Around the same time as I was starting university, I also joined the Kenya Red Cross as a volunteer. It turned out that the Red Cross and I were made for each other, and I quickly rose through the ranks, even helping plan their 2007 International Youth Camp. I loved the humanitarian life. The youth camps, the first aid trainings, the public accident drills, the workshops and conferences, the clean-ups, the resource mobilization, the making everyone in my small hometown uncomfortable by filling public condom dispensers in broad daylight; I loved it all, and I was good at it. By 2008, I had to make a choice; continue with Range management as my profession, or commit to the Red Cross for a career in humanitarian work. While I was still pondering this decision, Dr. Margaret Kinnaird at Mpala Research Centre, and Dr. Jesse Njoka of the University of Nairobi pitched a Masters’ project proposal to me that would have me studying elephant behaviour in Laikipia, in northern Kenya. Intrigued, I made my choice, stepped down from the Red Cross, and joined the Master’s program in Range management at the University of Nairobi. This would turn out to be the defining moment in my passion for science.

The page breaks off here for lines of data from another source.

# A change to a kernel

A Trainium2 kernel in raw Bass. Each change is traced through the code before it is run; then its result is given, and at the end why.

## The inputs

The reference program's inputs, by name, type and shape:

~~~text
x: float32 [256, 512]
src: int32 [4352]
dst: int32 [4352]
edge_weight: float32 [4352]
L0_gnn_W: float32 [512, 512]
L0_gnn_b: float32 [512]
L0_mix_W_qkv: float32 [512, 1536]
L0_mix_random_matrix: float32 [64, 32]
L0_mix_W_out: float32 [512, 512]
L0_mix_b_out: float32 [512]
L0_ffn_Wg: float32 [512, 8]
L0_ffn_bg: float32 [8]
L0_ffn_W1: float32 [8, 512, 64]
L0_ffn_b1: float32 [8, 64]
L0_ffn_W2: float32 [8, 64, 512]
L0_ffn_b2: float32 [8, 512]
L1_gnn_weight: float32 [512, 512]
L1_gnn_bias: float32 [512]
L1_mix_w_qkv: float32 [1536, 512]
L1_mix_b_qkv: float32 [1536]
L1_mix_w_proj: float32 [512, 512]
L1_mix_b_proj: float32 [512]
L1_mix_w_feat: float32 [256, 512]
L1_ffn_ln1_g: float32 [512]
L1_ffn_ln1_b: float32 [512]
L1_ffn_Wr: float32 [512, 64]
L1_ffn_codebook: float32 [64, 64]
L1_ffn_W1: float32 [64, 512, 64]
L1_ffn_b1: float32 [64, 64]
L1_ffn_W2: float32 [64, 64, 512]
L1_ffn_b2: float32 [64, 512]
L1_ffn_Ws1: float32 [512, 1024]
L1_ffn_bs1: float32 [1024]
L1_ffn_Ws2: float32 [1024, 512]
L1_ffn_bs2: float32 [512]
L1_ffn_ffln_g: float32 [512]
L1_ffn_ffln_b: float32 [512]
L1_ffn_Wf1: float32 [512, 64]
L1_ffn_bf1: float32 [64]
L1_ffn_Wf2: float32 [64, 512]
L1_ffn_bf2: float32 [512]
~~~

Suffice it to say, before going to Mpala, science was something I did, not something I was. I only cared about science in so far as it would help me get a job. But it is difficult to stay at a place like Mpala, with world class researchers and research facilities, and not get bitten by the bug. Simple conversations at dinner would fill me both with wonder and with more than a touch of the impostor syndrome. These feelings of inadequacy and challenge drove me to want to learn more, know more, be more. I discarded the outdated texts my university professors had been teaching at the University of Nairobi since it began and started reading more cutting edge scientific research from within and beyond our borders. Not satisfied with brushing up on Range ecology alone, I started reading up on other sciences. Richard Dawkins’ books The Selfish Gene and The God Delusion were early thought provoking pieces, as was Neil degrasse Tyson’s op-ed The perimeter of Ignorance. But the biggest spark by far was lit by watching old episodes of the Original Cosmos Tv show, as narrated and presented by Carl Sagan. All these thought leaders inspired me to view science not just as a school subject like the arts and the humanities, but as a way of thinking, a way of life.

In the end, science is to me more than what I do, it is who I am. It is a way of life built on a simple set of principles; question everything, test ideas, build on the ones that pass, discard the ones that don’t. I did not arrive here naturally, I came into science via a rather roundabout and accidental route. But now that I am here, I recognize that I did not have many Kenyan science heroes and icons growing up. The few I knew were mostly conservationists, and they were all white. The others were medical researchers in lab coats that did not seem like they were enjoying themselves very much. Science did not seem like something accessible and ordinary. When I first started designing this website, it was meant to mainly be a showcase of science projects; mine, and my contemporaries. Now I see it playing a different role; a platform for me to play my small role as a science communicator, bringing people closer to the wonders of nature and the cosmos. I see it also as a portal from which to answer common questions and misconceptions. Bear with me as I figure out my voice, but hopefully we can have some fun and learning along the way.
A luta continua (the struggle continues).